* _Requirement_: From the data below, return the exact lines starting at the line containing "What follows compares" and ending at the line containing "- The weights", both included, and nothing else.
Information provided below:
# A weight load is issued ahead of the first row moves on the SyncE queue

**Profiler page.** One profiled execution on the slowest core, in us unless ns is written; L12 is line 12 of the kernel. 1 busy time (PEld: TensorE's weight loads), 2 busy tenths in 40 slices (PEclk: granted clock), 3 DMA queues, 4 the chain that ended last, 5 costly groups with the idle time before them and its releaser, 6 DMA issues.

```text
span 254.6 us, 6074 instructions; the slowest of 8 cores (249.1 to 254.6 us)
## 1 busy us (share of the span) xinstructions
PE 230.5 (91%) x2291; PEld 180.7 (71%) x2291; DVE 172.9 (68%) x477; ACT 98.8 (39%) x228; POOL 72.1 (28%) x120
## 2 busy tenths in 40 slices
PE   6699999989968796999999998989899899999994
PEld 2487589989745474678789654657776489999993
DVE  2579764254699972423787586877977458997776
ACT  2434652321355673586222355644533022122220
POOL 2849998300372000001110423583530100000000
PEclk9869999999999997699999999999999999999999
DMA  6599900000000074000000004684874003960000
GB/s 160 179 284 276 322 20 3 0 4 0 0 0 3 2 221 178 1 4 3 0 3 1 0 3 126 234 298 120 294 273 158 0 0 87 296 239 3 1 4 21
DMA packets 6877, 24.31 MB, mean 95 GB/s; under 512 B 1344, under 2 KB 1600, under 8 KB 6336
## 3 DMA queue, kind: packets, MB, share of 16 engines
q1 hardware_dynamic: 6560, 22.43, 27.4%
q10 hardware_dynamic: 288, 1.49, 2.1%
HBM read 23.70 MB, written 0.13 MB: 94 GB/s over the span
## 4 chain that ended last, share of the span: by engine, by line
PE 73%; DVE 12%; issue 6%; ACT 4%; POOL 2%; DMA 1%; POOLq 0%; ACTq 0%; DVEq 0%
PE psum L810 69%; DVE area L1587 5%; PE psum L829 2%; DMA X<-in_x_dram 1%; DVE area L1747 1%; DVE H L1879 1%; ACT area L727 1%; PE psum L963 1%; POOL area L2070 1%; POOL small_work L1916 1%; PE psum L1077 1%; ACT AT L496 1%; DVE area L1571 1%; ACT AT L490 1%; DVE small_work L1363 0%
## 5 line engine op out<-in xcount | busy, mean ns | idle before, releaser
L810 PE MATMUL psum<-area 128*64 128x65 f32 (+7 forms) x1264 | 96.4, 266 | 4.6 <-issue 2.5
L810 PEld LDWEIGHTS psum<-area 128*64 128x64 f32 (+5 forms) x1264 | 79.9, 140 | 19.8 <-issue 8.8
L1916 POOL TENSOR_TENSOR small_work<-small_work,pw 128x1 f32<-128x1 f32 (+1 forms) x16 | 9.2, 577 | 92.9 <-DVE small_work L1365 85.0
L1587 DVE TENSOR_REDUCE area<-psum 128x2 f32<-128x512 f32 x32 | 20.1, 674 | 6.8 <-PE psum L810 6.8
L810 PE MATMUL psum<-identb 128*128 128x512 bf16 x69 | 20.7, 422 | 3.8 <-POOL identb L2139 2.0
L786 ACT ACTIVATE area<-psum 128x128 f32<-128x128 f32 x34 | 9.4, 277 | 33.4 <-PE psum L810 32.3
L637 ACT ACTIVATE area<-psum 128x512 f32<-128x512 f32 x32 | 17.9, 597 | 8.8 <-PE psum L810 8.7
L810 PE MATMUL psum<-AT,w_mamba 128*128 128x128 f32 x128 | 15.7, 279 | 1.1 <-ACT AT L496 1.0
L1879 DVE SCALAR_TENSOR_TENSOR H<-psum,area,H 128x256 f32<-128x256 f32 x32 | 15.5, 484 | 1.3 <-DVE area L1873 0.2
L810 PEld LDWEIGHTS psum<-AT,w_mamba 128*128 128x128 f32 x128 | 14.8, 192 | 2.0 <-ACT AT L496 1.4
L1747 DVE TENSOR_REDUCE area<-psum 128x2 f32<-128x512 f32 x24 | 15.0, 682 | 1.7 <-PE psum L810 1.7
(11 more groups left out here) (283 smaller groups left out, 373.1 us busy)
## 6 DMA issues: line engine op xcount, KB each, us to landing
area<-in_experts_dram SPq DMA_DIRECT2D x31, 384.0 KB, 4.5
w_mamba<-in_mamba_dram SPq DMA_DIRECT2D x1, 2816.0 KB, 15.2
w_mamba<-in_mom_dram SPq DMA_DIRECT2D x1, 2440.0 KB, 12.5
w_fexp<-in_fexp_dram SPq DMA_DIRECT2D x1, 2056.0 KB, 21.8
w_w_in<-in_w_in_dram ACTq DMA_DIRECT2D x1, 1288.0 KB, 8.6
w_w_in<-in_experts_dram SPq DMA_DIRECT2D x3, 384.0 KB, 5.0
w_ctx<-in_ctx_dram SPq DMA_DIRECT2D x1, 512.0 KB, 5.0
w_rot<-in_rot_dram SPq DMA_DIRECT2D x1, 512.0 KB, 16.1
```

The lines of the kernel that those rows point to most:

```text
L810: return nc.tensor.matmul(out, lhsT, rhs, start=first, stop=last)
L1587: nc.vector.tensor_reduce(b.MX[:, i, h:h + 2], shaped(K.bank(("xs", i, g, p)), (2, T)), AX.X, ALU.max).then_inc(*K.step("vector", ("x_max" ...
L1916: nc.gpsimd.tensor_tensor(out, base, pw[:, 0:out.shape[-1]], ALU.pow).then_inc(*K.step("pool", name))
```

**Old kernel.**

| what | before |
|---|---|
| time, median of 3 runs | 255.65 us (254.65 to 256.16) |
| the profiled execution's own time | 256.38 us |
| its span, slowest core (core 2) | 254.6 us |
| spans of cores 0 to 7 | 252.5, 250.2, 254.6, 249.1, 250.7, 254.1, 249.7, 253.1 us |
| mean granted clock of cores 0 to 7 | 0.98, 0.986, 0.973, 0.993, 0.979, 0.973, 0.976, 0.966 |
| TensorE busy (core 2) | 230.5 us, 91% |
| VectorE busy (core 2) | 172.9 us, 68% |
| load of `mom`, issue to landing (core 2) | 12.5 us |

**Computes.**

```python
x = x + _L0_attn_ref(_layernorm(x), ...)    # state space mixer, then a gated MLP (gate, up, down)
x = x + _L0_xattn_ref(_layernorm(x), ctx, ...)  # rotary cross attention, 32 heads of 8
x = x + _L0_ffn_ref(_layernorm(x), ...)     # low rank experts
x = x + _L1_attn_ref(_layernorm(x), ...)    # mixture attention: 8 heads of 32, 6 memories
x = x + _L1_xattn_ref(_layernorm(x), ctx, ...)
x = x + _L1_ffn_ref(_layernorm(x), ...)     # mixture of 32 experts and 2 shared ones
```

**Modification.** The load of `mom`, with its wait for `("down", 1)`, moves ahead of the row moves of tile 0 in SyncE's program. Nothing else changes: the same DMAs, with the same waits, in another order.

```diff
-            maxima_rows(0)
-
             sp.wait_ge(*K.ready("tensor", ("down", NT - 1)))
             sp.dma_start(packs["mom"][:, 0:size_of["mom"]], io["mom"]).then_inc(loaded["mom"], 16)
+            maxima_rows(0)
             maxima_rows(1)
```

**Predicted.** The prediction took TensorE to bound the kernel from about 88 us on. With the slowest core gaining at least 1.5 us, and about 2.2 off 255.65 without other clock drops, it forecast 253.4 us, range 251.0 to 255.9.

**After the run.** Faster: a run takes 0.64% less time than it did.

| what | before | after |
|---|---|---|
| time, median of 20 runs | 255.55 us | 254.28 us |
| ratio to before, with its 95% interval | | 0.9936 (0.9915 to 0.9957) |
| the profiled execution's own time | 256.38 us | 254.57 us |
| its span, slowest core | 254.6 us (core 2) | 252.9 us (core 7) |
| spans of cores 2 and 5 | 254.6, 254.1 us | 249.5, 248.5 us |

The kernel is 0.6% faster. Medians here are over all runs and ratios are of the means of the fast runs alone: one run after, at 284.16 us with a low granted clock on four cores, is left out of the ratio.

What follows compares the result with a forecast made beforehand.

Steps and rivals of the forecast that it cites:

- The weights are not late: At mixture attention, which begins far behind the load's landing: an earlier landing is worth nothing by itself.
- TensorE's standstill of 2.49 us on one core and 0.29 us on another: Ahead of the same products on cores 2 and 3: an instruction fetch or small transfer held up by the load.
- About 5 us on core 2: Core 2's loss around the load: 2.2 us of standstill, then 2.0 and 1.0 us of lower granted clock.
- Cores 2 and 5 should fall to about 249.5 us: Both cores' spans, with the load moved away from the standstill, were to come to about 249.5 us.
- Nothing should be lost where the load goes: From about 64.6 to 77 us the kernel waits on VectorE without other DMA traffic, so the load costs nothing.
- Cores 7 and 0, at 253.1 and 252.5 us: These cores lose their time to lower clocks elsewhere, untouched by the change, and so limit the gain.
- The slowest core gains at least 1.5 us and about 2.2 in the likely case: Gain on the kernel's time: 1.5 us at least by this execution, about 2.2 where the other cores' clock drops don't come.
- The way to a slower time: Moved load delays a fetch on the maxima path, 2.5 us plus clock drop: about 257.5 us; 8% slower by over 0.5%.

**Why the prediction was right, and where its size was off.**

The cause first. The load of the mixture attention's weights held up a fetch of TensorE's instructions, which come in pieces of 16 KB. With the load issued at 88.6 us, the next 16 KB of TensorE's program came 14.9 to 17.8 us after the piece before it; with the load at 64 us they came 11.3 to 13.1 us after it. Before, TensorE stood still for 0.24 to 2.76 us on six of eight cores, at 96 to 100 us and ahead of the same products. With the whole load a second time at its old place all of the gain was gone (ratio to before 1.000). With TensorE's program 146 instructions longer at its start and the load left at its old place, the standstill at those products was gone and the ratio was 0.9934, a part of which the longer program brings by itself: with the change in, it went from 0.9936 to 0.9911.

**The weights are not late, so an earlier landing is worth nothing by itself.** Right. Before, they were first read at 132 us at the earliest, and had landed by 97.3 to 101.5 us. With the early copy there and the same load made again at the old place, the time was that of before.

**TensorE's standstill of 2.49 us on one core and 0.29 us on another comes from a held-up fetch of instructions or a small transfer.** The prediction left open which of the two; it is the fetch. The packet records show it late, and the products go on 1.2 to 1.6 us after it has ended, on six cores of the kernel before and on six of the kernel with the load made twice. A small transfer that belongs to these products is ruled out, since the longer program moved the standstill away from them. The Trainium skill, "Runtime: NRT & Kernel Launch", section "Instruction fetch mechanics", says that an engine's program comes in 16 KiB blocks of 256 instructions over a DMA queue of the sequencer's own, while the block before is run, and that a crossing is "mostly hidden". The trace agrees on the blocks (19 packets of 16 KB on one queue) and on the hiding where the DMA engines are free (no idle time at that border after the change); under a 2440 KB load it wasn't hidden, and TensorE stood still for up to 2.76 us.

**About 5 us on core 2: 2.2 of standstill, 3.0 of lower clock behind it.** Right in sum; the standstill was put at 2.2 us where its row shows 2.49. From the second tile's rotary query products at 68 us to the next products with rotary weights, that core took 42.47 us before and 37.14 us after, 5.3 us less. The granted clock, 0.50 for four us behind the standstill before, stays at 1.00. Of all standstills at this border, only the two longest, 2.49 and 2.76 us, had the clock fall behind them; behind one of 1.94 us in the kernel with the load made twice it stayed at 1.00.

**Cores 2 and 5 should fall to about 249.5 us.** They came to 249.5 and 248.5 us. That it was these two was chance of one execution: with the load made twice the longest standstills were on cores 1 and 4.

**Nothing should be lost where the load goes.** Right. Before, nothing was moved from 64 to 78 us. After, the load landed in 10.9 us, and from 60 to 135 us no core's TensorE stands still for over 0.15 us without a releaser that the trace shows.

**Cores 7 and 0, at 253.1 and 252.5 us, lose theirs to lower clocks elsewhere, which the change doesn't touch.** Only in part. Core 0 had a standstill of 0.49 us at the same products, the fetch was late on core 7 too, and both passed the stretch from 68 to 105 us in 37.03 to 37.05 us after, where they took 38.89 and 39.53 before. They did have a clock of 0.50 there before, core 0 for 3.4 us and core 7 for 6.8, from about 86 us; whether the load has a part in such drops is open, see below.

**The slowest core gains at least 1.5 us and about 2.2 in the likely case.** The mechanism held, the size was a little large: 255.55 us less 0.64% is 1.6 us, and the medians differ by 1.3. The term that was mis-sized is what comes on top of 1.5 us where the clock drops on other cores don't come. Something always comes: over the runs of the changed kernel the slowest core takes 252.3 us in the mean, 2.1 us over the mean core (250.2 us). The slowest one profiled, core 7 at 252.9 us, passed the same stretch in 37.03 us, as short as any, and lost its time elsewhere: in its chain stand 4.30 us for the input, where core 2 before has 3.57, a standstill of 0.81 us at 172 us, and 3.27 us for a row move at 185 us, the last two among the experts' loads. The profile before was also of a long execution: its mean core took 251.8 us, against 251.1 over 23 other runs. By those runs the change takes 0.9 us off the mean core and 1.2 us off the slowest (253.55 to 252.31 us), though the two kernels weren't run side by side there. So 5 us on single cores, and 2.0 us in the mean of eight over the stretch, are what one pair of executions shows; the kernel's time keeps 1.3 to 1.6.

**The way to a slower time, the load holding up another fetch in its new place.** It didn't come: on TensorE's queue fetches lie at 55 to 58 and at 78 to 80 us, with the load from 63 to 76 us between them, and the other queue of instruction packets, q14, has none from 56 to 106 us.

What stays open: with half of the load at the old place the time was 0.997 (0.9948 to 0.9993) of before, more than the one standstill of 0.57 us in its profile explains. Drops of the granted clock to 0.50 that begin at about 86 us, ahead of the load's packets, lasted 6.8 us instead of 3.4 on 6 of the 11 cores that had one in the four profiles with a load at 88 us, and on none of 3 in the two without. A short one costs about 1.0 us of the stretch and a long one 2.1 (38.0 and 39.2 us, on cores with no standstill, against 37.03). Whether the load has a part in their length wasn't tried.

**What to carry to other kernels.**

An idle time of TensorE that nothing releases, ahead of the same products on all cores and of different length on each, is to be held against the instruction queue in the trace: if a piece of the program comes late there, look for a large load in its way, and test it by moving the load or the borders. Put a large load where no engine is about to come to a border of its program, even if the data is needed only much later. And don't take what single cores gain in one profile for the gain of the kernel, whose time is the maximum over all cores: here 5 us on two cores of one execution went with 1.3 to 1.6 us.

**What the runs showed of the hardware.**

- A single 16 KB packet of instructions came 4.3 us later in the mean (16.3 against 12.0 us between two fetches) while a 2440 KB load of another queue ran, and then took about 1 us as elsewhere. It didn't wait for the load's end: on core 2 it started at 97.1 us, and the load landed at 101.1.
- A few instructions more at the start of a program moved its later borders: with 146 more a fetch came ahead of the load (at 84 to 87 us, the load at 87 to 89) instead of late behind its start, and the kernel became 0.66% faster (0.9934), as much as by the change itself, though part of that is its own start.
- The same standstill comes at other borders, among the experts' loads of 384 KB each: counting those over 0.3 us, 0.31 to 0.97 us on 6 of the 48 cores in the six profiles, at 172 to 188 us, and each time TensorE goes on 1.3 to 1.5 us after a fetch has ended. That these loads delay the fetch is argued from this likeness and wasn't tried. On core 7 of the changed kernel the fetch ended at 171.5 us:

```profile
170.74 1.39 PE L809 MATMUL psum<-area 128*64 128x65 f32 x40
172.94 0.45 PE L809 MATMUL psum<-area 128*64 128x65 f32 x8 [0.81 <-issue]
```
End of Information provided.
* _Exercise answer_:
What follows compares the result with a forecast made beforehand.

Steps and rivals of the forecast that it cites:

- The weights are not late: At mixture attention, which begins far behind the load's landing: an earlier landing is worth nothing by itself.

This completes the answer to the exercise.